Our prospective cohort study determined a link between elemental exposure, the gut microbiome composition and the development of GDM. We identified microbiome components that could serve as mediators of element exposure effects on GDM indicating that the influence of trace element exposure on certain features of gut microbiome increases risk of GDM. The gut microbiome could be a new avenue for intervening in environmental exposure-related GDM. Prospective studies of larger sample sizes are warranted to further explore the causal relationship and mechanism between them.

Highlights

  • The link between element exposure, the gut microbiome and GDM were assessed.
  • Gut microbiome is dramatically altered before GDM diagnosis.
  • Trace elements are closely related to gut microbiome composition.
  • Rubidium (Rb) and antimony (Sb) are inversely related to GDM risk by altering abundance levels of GDM-related co-abundance groups (CAGs).

Supplementary Material

Acknowledgements

The authors thank all the participants of the Mother and Child Microbiome Cohort (MCMC) Study.
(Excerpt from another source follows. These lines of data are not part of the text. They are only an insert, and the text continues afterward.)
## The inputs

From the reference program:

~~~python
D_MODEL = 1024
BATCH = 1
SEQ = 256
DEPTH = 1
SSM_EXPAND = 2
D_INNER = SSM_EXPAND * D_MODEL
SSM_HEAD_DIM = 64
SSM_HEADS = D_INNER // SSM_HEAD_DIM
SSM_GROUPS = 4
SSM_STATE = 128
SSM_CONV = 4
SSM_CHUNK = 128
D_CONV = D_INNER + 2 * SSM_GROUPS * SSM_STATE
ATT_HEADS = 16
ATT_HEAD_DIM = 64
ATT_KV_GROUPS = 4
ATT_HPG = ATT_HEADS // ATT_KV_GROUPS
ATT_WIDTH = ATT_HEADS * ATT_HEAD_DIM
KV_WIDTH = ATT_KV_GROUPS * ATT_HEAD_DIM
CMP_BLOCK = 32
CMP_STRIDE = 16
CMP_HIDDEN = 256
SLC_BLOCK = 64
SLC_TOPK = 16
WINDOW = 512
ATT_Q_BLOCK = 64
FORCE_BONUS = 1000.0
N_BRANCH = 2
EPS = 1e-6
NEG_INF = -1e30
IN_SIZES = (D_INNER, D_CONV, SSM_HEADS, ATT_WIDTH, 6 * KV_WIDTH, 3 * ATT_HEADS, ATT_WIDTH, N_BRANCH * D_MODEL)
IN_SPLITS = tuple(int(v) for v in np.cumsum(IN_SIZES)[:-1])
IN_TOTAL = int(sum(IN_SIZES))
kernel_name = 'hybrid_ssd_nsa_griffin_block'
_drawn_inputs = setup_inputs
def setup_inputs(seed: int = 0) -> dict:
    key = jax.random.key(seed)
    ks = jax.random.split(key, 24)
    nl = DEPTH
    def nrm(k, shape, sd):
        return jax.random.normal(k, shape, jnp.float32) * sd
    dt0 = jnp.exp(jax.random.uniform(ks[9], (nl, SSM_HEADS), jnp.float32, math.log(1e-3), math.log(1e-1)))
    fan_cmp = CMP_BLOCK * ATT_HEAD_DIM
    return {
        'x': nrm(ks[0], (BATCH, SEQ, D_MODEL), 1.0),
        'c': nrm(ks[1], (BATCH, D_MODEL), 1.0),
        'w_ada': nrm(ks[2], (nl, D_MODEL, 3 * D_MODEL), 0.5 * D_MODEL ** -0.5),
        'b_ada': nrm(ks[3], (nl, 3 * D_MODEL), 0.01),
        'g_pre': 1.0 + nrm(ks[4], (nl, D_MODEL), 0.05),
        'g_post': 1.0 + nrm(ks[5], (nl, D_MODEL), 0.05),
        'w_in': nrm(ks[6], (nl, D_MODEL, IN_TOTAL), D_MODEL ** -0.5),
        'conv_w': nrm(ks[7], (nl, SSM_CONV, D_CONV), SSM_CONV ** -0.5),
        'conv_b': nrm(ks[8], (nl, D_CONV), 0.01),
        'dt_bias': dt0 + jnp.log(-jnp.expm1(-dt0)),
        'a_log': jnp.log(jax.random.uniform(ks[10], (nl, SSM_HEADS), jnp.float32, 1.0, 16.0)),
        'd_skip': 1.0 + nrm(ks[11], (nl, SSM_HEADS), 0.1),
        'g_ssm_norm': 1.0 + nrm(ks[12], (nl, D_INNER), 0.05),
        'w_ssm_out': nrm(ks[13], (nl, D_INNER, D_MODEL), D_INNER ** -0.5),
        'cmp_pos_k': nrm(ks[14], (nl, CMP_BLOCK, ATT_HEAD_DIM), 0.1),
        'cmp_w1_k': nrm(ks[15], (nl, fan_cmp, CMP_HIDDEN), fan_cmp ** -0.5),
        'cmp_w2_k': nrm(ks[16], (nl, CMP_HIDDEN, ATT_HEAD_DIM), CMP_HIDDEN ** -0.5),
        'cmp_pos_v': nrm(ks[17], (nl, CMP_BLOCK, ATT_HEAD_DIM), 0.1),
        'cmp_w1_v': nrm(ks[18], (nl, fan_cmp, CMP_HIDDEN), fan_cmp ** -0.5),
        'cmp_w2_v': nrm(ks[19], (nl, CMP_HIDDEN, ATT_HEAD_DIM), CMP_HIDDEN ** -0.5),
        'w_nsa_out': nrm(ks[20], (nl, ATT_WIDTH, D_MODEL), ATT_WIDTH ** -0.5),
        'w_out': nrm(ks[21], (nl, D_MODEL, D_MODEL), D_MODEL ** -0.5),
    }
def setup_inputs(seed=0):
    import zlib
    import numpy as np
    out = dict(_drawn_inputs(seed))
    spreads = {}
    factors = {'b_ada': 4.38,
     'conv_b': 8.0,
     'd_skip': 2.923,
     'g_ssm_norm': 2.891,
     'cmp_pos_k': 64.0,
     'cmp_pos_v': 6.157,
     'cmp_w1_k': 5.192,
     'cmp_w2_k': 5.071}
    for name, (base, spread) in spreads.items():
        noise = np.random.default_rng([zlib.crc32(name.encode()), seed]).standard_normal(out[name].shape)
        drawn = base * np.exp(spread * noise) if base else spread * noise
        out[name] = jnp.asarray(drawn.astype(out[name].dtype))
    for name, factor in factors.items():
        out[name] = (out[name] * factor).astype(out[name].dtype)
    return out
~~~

This work was supported by grants from NSFC-NIH Biomedical collaborative research program (grant no. 81961128022), U.S.-China Program for Biomedical Collaborative Research NIEHS: R01ES031322 (A.M.S.), Nanjing Science and technology development plan project (grant no. 201911040) and "333 High-level Talent Training Project" of the Jiangsu Province.

Abbreviations

CAGco-abundance group
GDMGestational Diabetes Mellitus
OGTTOral Glucose Tolerance Test
IGTImpaired Glucose Tolerance
BMIbody mass index
ICP-MSinductively coupled plasma mass spectrometry
OTUoperational taxonomic unit

Footnotes

Declaration of Competing Interest

The authors declare they have no actual or potential competing financial interests.